Winnie Carino, MA, CLS, MLS(ASCP), director of laboratory services, Scripps Health, San Diego: We have the lowest number of openings in years. Almost all our CLS or MLS positions were filled this year. We do have the challenge of our younger CLSs not being quite ready yet to become leads or supervisors.

Our CLS training program has helped the most. Each year we have about 130 applicants but spots for only six students a year. This means we’re able to select the best of the best and retain them as well.

It’s challenging in San Diego because there are a lot of biotech companies, so we worry about the competition with that industry. We try to show our students the advantages of staying with our organization and offer sign-on bonuses, which helped, especially for the night-shift positions.

Does anyone have a comment or question for the group?
Dr. Dysert (Baylor Scott & White): In Texas we have rather extreme weather situations that put a stress on our existing staffing shortage. It seems the public schools in our areas close more frequently now for bad weather. A large hospital like ours is used to having 18 phlebotomists each morning to collect the run. If bad weather prevents them from coming in, we might have one or two. Has anyone proactively gone to their workforce and solicited people whose family situations allow them to work an extended period of time? What are others doing, beyond tabletop or theoretical exercises, to plan for weather-related or mass casualty events?

Michele Erickson-Johnson, you’re from a part of the country where the roads get about as bad as they can get, and you have a huge geography. What kind of planning do you have for protracted bad-weather situations in the Dakotas?

Dr.

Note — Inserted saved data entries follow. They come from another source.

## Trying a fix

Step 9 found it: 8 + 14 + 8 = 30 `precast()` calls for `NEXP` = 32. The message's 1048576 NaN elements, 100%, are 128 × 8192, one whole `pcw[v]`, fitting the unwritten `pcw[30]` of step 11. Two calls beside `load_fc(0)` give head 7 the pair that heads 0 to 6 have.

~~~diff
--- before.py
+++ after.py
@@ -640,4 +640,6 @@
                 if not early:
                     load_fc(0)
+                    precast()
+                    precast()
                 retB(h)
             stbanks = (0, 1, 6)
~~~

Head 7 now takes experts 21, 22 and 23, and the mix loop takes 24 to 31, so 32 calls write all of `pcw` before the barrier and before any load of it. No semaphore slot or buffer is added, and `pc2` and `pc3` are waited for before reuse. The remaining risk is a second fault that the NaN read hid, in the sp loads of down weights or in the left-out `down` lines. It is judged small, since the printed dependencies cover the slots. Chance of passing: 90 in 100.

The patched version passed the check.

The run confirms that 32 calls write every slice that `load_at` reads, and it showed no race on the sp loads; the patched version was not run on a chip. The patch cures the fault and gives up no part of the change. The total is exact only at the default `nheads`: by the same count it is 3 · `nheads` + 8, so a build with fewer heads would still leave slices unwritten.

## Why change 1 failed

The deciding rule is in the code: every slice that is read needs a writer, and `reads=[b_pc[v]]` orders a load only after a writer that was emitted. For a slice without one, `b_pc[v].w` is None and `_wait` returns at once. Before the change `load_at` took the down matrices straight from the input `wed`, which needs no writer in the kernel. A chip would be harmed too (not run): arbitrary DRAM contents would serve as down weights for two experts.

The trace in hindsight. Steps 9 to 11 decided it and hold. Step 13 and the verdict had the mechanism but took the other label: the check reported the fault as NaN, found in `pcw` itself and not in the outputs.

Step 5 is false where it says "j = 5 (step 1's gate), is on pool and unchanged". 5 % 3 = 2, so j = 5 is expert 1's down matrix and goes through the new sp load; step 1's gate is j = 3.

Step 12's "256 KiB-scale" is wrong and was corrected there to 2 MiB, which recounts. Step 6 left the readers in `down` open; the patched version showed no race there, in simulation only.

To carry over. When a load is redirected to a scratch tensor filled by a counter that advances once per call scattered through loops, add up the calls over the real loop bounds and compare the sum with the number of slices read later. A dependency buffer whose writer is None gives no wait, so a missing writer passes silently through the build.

Erickson-Johnson

Michele Erickson-Johnson, PhD, HCLD/TS (ABB), MB(ASCP)CM, senior director of laboratory operations medical genetics and biorepository and enterprise laboratory quality, Sanford Laboratories, and assistant professor of internal medicine, University of South Dakota Sanford School of Medicine: Last winter our parking lot inadvertently wasn’t plowed, so we had staff stranded in the building. We provided emergency supplies and cots and sleeping bags for them to spend the night until they could get dug out. We’ve since fixed that problem. In Bismark, staff will spend the night at a hotel across the street if they can’t get home or make it back to work. People will volunteer to pick up staff in their four-wheel-drive vehicle and bring them to work. One person was picked up by snowmobile to get to work. We get creative when the weather gets bad.

Tony Bull, what concerns do you have in Charleston?
Tony Bull (MUSC): We are in a fault zone, so earthquakes are a concern. Hurricanes are another. We have a lot of bridges, so one consideration is how we can get our staff to the hospital if the bridges are out. We’re doing an emergency exercise next week related to that.

Stan Schofield, how has MaineHealth prepared for bad weather?
Stan Schofield (formerly of MaineHealth): We’ve managed to stay open during snowstorms and shutdowns. All external phlebotomy, patient service centers, nursing homes—everything gets dropped or reduced with as much notification as possible, and we bring everybody into the home hospital and get it done. Maine Medical Center has almost 700 beds, so we have to bring everybody in. Even if we had to send people out in four-wheel-drive vehicles to pick up staff and bring them in to draw blood, we would. Lack of staffing in these situations has happened enough that this became our approach—pull everyone inside the fort walls and stay there and protect it.